### Your goal
Your task is to copy each line of the records that includes the string "total".

### Exercise data
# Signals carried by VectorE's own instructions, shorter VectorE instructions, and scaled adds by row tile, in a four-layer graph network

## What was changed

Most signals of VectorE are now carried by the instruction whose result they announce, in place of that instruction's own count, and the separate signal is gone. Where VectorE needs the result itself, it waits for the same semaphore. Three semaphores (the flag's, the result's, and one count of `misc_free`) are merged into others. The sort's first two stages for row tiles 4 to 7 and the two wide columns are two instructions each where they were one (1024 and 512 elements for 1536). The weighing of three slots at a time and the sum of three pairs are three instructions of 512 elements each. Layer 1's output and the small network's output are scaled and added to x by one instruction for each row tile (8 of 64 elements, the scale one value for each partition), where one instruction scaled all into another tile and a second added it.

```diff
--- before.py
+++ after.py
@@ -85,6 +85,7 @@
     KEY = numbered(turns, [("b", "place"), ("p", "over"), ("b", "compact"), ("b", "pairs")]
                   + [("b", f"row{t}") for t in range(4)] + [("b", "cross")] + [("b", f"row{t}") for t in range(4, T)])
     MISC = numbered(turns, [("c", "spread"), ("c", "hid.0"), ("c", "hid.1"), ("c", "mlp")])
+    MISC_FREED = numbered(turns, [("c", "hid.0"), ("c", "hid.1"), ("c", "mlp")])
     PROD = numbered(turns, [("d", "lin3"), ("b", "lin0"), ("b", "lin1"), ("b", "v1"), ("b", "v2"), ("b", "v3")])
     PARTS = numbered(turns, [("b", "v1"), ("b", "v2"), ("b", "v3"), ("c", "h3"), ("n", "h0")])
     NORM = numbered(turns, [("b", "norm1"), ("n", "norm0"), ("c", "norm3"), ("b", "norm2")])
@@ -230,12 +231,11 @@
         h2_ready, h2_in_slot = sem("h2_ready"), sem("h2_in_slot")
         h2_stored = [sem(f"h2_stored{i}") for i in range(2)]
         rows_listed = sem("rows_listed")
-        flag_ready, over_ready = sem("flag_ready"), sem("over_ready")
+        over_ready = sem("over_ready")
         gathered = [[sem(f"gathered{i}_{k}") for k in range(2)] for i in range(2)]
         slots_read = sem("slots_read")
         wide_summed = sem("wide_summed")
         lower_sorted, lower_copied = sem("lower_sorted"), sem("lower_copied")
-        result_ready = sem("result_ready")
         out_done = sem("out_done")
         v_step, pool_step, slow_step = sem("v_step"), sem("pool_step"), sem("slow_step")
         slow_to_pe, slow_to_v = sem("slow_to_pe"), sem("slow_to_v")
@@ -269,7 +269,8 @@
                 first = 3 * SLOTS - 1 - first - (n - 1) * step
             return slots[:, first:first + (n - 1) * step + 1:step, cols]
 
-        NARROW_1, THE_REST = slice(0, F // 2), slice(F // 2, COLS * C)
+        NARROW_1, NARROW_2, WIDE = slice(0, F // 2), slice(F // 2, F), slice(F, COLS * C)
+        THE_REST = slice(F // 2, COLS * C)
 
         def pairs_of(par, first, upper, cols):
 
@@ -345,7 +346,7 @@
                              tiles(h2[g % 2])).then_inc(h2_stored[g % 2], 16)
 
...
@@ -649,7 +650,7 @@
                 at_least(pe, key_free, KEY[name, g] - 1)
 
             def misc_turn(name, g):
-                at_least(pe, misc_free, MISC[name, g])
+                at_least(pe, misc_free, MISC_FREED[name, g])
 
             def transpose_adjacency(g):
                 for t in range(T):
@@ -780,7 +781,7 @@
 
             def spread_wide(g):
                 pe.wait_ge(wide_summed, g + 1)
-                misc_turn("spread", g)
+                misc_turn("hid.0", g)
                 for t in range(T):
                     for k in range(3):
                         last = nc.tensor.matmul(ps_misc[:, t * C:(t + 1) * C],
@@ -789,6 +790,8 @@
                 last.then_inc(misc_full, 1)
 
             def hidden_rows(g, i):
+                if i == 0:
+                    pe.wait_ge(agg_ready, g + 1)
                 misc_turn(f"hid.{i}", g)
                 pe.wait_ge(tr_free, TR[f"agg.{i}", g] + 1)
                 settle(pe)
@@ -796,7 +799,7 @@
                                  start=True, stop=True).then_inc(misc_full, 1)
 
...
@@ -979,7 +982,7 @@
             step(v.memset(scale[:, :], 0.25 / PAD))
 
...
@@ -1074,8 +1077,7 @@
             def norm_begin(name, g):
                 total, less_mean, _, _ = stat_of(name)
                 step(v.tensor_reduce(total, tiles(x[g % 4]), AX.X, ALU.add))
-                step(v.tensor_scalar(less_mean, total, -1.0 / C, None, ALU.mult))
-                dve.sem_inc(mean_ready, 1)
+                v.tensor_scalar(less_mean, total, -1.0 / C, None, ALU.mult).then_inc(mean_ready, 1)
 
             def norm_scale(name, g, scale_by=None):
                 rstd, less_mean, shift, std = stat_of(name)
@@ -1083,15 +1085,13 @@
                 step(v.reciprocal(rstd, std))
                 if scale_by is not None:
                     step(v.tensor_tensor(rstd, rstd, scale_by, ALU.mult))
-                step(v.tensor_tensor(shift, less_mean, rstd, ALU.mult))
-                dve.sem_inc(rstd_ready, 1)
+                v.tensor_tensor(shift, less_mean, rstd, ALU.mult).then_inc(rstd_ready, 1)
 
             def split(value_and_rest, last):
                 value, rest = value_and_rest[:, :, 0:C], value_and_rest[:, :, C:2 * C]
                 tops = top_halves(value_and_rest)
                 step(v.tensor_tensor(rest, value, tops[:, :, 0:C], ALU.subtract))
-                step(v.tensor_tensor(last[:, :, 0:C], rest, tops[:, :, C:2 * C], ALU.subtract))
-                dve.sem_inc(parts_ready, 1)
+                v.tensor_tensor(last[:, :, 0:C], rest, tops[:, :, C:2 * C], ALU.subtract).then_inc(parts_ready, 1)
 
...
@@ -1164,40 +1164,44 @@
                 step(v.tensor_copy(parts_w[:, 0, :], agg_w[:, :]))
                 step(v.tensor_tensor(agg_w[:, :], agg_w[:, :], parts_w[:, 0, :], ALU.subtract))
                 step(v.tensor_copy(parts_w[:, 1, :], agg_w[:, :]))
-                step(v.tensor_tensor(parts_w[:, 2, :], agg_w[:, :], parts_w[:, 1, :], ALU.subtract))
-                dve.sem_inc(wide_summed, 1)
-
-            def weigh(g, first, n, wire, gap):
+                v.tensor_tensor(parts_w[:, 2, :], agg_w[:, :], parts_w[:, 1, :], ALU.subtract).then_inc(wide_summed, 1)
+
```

### Problem solution
                 total, less_mean, _, _ = stat_of(name)
                 step(v.tensor_reduce(total, tiles(x[g % 4]), AX.X, ALU.add))
-                step(v.tensor_scalar(less_mean, total, -1.0 / C, None, ALU.mult))
+                v.tensor_scalar(less_mean, total, -1.0 / C, None, ALU.mult).then_inc(mean_ready, 1)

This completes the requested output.